La loi sur l’aide à mourir n’est pas encore passée depuis l’adoption historique du projet en novembre dernier, porté par la députée travailliste Kim Leadbeater, mais un tout récent document remue les esprits outre-Manche : il s’agit de l’étude d’impact sur l’égalité du projet de loi sur les adultes en fin de vie (Terminally Ill Adults “End of Life” Bill), publié par le gouvernement. Autrement dit : ce que va coûter, mais surtout ce que va faire économiser au National Health Service, à l’Etat, la légalisation de l’aide médicale à mourir, c’est-à-dire du suicide assisté et de l’euthanasie des personnes « en phase terminale » qui les désirent.
Pas d’argument éthique et philosophique, mais une analyse froide et mécanique des chiffres qui a fait réagir un certain nombre de Britanniques, à commencer par « l’évêquesse » anglicane de Londres.
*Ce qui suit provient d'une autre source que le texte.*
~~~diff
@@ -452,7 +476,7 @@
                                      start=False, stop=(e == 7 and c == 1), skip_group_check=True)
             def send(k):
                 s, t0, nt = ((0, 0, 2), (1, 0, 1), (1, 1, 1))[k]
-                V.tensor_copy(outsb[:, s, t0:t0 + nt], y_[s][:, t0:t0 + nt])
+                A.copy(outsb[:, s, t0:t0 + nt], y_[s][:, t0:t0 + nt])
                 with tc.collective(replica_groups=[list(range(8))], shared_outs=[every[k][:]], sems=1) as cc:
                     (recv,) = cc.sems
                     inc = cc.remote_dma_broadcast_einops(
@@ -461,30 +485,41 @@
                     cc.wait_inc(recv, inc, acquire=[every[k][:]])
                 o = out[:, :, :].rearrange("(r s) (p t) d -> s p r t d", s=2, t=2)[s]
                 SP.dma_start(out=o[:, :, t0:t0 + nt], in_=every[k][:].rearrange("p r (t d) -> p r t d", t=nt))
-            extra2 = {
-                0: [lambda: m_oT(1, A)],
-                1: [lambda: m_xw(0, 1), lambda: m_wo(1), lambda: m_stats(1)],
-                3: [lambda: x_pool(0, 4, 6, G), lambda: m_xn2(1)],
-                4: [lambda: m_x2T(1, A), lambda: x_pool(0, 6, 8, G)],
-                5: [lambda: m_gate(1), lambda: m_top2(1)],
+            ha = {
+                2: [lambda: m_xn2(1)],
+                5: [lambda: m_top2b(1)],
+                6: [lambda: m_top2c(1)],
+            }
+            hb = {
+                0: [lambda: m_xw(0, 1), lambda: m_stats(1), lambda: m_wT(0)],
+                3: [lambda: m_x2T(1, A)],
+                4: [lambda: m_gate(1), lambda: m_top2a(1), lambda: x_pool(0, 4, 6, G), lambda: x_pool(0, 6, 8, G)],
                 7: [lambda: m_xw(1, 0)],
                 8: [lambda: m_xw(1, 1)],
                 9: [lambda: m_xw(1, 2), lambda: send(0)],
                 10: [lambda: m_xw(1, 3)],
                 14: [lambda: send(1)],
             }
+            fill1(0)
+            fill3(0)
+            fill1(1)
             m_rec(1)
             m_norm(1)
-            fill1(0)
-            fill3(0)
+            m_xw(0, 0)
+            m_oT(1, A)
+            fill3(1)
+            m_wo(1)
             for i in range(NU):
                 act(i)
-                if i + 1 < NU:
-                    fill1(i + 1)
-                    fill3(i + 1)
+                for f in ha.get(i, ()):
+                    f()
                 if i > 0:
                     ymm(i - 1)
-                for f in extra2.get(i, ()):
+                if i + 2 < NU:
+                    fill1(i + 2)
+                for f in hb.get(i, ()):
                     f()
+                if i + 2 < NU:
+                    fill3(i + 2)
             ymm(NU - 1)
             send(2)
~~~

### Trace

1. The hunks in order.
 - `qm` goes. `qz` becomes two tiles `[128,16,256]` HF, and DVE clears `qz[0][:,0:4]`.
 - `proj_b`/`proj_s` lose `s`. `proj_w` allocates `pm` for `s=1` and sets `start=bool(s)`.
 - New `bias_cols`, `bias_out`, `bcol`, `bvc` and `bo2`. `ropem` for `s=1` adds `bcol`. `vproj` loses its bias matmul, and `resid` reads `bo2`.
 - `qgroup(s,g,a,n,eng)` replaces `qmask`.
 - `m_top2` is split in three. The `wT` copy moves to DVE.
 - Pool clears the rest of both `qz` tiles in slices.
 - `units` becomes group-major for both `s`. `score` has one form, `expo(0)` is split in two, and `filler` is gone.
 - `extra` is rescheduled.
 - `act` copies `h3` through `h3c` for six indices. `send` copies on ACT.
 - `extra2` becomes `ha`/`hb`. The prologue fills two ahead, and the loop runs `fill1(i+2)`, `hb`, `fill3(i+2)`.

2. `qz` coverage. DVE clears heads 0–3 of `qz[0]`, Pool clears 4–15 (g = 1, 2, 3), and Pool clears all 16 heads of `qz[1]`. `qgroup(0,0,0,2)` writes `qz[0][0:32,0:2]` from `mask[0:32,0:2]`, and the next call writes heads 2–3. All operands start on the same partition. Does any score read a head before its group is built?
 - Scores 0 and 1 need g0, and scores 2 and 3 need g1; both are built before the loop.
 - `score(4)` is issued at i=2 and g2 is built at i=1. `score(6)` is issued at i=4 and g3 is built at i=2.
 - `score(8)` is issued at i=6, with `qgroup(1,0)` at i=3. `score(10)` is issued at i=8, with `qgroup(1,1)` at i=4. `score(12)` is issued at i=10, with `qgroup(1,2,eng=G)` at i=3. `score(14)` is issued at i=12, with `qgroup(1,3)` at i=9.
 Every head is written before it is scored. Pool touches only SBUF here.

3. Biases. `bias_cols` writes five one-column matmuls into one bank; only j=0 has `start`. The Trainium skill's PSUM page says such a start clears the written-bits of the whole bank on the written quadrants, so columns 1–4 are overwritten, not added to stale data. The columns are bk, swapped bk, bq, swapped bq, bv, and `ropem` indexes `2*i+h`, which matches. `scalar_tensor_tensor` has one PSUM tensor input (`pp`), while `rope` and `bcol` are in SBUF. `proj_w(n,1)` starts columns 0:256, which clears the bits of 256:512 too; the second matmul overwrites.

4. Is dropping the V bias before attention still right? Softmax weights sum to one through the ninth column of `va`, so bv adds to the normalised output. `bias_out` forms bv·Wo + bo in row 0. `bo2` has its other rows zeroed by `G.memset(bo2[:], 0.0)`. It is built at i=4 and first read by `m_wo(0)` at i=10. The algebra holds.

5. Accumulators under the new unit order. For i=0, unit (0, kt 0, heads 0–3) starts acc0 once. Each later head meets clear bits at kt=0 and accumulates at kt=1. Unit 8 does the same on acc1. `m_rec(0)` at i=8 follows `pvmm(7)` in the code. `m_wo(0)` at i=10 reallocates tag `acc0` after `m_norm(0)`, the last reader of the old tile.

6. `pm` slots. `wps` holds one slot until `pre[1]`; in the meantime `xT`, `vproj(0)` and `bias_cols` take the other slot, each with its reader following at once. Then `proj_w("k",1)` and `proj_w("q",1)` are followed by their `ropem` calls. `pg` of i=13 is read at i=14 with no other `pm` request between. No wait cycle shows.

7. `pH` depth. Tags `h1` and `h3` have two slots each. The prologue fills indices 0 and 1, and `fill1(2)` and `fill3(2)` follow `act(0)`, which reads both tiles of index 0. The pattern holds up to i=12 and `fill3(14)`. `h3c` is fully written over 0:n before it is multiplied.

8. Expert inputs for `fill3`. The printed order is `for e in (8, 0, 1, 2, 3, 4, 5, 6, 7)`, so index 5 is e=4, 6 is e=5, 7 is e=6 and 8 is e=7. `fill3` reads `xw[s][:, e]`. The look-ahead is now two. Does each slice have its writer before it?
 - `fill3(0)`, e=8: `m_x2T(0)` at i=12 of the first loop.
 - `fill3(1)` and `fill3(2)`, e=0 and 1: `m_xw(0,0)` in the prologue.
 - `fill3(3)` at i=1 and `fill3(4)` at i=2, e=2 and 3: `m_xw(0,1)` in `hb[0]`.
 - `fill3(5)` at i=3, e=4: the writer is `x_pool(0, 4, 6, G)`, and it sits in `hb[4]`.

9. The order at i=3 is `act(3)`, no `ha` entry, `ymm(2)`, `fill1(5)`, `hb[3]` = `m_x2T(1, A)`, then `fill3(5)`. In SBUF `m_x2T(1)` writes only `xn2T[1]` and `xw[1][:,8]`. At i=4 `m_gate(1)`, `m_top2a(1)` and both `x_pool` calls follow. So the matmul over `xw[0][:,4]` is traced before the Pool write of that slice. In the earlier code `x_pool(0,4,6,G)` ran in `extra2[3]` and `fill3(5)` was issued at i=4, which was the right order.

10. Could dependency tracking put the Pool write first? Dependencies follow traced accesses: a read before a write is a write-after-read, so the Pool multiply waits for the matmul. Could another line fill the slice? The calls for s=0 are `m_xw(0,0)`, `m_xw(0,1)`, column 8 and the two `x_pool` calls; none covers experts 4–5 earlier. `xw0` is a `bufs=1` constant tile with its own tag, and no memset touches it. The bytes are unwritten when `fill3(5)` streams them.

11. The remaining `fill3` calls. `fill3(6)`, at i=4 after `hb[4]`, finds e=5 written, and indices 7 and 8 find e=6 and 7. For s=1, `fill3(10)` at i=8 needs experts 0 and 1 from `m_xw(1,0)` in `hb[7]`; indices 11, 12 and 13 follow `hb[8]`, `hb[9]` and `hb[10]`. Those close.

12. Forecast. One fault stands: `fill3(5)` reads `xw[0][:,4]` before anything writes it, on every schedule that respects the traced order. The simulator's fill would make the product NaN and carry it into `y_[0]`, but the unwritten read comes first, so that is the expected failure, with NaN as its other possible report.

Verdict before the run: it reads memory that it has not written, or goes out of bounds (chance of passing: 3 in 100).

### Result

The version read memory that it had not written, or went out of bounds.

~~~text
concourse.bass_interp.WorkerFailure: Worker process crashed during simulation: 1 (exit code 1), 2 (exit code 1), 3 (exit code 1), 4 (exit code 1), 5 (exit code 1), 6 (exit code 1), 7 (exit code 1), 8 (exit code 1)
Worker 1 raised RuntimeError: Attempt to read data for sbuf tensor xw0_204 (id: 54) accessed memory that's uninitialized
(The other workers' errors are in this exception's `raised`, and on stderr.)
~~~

Des millions de livres sterling contre le sacrifice de vies humaines ? Mais ce macabre matérialisme pragmatique choquera-t-il tant que cela les députés ? Nous sommes désormais à huit jours du prochain débat à la Chambre des communes.
L’intérêt économique de l’accélération du décès des condamnés
Pour aboutir à une estimation financière, il faut d’abord évaluer le nombre de participants potentiels à cette offre mortifère qui sera disponible dès octobre 2029 si la loi est adoptée. Selon le rapport, disponible ici, « on estime que le nombre total de demandeurs se situerait entre 273 et 1.311 la première année (2029-2030), et entre 1.737 et 7.598 la dixième année (2038-2039), et que deux demandeurs sur trois iraient au bout du processus et bénéficieraient d’une aide à mourir ».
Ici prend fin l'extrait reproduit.